▶ **YOUR GOAL**:
After finding the line with "13. Operands of" in the entries below, retype exactly each line from there through the line with "14. Combine, b2", including that final line.

Records contained in a dataset:
########
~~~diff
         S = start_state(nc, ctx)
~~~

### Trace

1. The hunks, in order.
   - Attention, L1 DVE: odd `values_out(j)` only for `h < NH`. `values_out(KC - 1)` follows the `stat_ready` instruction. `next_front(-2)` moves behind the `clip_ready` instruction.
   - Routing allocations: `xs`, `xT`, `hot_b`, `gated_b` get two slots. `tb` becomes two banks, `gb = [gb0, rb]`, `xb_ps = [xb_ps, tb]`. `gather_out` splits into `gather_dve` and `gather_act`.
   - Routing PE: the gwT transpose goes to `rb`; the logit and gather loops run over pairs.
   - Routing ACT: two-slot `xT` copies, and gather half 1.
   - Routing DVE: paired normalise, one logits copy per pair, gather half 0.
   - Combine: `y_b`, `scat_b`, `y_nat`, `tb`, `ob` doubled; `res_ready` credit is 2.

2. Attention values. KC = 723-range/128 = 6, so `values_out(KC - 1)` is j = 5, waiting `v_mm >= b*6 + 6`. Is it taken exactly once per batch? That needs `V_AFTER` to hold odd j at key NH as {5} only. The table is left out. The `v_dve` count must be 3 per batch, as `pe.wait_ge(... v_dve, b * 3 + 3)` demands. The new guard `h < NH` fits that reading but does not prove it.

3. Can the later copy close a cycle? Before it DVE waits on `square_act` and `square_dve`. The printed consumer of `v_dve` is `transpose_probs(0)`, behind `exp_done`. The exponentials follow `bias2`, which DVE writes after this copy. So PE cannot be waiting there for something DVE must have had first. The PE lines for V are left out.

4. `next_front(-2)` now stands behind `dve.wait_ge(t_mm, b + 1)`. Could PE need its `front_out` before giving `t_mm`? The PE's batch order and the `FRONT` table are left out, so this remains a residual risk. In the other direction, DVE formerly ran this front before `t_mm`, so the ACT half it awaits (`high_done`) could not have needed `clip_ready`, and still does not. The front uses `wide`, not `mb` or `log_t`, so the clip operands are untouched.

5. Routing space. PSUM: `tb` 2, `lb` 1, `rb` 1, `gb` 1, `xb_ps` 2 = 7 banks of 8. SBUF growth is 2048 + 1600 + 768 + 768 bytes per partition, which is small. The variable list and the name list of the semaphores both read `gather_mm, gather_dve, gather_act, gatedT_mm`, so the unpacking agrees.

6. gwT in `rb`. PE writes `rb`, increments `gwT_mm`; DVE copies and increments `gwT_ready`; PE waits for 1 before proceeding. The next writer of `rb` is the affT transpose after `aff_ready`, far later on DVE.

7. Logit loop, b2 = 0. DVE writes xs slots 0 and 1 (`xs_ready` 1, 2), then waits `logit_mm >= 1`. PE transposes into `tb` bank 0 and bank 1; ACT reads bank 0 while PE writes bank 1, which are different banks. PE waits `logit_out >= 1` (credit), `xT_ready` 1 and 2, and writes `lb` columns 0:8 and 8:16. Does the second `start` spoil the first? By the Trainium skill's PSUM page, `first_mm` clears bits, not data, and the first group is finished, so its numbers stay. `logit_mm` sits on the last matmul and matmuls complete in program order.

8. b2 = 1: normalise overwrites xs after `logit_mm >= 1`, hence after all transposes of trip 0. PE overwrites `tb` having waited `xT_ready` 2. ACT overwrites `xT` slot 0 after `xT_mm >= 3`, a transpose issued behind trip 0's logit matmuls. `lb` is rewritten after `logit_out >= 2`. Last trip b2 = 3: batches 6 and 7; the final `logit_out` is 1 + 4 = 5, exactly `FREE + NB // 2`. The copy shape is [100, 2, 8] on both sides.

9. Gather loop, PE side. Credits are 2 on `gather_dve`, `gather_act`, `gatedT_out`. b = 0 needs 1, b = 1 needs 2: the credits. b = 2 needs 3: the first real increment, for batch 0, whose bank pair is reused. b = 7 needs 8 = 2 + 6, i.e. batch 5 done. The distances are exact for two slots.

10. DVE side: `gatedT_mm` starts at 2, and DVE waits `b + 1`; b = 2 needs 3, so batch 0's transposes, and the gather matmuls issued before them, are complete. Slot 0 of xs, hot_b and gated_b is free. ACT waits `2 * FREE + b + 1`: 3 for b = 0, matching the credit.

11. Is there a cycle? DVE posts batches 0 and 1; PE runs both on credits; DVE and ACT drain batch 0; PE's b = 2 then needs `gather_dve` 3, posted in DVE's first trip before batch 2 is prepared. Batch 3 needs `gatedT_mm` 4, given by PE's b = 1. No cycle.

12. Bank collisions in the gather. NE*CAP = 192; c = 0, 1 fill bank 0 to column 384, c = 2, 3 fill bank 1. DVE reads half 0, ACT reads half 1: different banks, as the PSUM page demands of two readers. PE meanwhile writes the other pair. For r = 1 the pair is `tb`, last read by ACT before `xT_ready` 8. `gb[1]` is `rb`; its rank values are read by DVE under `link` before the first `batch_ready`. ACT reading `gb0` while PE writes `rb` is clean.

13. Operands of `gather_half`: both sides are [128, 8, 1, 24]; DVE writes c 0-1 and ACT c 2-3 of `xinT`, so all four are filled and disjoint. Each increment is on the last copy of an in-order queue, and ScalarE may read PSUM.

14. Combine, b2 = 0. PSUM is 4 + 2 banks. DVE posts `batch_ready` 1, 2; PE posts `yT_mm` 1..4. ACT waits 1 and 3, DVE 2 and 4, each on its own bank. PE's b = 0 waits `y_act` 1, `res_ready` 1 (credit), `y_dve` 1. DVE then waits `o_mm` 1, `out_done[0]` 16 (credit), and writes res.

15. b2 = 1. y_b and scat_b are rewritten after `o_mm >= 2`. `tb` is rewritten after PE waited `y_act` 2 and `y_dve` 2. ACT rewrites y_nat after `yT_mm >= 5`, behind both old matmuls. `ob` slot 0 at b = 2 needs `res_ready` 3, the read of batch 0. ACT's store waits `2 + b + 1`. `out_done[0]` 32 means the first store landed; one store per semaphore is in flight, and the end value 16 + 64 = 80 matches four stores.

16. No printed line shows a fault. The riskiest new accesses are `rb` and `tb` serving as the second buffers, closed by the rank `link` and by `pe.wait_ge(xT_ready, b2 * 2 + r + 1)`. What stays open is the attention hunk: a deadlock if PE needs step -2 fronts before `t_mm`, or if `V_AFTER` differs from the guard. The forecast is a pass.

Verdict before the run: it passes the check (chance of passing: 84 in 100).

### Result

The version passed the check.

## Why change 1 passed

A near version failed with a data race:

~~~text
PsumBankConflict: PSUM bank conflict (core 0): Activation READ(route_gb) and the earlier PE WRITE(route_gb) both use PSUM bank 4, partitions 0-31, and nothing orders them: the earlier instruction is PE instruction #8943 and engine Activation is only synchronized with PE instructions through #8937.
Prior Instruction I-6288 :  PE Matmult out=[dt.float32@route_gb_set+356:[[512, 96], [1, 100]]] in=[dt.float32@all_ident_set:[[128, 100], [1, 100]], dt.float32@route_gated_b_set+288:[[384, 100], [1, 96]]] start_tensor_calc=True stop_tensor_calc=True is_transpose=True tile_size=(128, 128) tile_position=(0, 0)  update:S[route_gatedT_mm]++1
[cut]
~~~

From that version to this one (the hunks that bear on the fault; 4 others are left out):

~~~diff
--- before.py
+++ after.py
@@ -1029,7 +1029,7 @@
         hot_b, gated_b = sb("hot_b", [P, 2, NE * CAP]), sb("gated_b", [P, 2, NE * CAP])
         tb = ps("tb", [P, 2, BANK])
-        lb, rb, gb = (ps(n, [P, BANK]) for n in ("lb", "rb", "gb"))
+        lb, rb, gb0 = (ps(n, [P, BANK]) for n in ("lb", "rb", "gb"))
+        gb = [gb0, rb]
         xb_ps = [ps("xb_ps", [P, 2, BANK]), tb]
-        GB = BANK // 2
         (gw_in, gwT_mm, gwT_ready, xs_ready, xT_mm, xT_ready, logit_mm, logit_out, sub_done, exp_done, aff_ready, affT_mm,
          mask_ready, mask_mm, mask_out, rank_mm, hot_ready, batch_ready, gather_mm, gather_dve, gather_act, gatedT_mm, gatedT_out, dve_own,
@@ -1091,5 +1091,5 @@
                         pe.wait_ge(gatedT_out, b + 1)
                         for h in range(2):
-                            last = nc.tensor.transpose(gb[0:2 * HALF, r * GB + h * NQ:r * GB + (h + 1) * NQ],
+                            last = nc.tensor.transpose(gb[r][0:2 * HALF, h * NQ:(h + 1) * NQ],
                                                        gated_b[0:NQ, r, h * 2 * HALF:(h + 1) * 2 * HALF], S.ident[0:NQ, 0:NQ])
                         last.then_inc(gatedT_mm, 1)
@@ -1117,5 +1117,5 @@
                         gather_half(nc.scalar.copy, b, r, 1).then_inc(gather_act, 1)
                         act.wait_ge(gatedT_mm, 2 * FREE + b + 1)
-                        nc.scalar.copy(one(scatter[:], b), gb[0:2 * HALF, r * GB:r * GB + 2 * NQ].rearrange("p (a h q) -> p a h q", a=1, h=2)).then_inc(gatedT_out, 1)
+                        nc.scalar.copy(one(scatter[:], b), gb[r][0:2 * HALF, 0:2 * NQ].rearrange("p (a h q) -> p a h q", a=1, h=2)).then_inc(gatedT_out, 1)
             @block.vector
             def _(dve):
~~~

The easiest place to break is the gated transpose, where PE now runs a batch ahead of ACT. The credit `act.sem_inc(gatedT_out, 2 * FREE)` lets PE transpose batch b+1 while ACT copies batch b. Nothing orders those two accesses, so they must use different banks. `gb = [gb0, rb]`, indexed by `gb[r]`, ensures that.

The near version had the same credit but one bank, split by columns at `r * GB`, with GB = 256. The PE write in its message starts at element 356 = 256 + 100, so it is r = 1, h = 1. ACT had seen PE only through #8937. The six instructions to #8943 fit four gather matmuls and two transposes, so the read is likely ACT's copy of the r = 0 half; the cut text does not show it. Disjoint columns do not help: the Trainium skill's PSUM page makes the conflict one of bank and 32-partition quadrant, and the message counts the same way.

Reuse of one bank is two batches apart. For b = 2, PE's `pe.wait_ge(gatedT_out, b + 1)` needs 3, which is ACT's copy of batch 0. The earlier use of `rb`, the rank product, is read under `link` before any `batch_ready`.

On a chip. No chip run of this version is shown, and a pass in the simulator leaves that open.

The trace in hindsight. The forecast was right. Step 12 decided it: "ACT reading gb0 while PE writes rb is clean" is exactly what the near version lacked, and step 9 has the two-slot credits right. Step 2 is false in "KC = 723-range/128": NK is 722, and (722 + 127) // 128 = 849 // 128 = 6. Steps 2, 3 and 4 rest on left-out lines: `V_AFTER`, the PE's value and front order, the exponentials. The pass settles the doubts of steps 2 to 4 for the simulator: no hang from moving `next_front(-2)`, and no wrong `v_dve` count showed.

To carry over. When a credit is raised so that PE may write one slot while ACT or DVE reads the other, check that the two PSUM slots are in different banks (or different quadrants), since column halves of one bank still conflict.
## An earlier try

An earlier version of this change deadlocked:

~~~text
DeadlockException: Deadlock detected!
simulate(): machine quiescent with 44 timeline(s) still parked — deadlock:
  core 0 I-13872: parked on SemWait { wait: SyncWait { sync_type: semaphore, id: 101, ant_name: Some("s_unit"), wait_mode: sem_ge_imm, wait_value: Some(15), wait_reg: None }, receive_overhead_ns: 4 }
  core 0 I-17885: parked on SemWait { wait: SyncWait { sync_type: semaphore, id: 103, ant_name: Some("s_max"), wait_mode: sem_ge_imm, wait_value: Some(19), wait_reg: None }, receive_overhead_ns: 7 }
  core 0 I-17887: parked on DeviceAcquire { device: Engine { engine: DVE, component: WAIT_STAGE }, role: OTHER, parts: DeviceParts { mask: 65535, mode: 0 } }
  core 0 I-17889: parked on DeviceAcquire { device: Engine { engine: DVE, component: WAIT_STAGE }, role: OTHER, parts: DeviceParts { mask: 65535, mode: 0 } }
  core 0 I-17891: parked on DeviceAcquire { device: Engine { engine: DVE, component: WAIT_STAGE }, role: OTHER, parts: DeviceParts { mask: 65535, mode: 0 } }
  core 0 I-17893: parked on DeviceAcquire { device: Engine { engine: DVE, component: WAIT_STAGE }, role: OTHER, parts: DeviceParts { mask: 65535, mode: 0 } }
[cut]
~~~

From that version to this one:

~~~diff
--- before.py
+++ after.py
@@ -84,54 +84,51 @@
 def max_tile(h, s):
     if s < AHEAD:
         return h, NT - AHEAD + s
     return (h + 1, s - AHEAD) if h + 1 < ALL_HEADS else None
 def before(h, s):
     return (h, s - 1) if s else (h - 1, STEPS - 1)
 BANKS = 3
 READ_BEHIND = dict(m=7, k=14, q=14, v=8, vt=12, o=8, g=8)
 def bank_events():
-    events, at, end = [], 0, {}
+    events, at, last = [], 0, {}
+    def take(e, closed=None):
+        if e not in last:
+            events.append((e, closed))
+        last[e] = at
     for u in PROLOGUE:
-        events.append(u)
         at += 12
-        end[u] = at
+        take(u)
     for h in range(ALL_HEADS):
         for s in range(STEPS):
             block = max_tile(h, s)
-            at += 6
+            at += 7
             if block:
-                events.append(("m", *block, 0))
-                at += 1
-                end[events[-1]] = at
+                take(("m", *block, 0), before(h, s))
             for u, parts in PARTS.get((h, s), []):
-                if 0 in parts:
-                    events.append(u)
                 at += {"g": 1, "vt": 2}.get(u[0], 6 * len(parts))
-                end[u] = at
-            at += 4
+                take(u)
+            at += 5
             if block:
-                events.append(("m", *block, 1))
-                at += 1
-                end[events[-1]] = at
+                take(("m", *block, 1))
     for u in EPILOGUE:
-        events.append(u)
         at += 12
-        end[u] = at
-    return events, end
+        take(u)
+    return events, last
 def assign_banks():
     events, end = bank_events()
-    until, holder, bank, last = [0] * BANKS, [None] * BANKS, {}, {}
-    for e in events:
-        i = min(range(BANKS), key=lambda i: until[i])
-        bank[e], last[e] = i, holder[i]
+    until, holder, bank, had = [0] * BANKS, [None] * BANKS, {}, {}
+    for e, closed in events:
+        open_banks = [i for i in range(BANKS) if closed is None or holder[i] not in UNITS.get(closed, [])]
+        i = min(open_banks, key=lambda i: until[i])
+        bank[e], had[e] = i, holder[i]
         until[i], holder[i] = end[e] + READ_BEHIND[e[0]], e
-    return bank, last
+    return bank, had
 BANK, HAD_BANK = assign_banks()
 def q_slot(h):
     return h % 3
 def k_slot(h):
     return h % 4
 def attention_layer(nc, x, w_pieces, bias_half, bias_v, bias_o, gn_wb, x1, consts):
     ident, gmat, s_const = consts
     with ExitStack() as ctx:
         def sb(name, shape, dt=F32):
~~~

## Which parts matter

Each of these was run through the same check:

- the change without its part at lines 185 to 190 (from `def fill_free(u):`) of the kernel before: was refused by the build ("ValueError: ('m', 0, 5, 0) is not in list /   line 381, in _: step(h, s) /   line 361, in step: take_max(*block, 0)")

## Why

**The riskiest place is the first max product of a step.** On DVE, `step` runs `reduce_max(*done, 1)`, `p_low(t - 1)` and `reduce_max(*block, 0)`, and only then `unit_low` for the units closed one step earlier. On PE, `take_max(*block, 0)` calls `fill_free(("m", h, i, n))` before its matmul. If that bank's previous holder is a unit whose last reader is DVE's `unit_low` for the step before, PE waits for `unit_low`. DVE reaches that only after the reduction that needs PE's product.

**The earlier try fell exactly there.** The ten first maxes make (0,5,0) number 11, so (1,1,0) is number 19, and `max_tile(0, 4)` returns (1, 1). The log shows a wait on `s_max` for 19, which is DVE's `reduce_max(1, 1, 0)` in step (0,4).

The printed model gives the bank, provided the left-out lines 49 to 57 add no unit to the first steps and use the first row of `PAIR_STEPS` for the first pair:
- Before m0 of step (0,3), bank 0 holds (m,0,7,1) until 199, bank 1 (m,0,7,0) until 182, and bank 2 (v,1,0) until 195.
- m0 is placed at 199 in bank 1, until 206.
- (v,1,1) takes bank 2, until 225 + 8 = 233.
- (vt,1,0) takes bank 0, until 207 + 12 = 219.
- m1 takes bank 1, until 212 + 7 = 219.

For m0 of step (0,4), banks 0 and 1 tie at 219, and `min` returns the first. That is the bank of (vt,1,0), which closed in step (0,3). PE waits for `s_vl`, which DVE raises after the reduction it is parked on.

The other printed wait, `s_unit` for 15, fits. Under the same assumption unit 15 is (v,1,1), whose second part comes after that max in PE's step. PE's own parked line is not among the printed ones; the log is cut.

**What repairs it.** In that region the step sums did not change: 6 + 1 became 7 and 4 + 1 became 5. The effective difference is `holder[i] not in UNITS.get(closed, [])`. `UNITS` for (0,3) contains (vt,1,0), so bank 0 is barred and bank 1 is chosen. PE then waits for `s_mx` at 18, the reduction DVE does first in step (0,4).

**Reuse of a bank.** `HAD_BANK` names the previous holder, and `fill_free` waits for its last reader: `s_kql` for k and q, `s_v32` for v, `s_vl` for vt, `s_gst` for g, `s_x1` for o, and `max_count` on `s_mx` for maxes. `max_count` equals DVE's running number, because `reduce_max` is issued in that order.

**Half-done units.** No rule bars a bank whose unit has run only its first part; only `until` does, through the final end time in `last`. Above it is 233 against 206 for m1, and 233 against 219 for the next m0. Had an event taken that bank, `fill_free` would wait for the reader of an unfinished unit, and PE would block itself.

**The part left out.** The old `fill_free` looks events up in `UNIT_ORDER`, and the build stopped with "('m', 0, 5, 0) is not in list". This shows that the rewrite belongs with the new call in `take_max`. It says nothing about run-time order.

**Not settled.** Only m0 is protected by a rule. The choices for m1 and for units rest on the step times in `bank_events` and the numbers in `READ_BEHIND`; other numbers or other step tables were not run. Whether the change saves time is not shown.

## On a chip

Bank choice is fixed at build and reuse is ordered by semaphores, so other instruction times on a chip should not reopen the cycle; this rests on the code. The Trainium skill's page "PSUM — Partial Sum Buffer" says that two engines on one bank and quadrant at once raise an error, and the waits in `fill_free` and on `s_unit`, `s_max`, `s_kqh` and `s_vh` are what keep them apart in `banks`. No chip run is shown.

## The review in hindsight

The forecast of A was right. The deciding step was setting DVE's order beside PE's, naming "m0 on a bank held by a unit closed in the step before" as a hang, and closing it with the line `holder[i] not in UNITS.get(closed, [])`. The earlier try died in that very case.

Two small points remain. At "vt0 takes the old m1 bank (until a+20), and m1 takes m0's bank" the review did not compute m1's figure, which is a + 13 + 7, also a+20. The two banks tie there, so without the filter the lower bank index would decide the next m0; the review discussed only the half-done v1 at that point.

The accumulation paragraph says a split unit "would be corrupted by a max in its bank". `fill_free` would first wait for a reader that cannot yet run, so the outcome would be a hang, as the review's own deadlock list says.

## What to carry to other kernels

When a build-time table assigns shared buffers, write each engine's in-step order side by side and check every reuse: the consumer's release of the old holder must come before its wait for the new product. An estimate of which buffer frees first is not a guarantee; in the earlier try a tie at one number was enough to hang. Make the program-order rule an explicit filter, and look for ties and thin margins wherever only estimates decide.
########
▶ **ANSWER BELOW**:
13. Operands of `gather_half`: both sides are [128, 8, 1, 24]; DVE writes c 0-1 and ACT c 2-3 of `xinT`, so all four are filled and disjoint. Each increment is on the last copy of an in-order queue, and ScalarE may read PSUM.

14. Combine, b2 = 0. PSUM is 4 + 2 banks. DVE posts `batch_ready` 1, 2; PE posts `yT_mm` 1..4. ACT waits 1 and 3, DVE 2 and 4, each on its own bank. PE's b = 0 waits `y_act` 1, `res_ready` 1 (credit), `y_dve` 1. DVE then waits `o_mm` 1, `out_done[0]` 16 (credit), and writes res.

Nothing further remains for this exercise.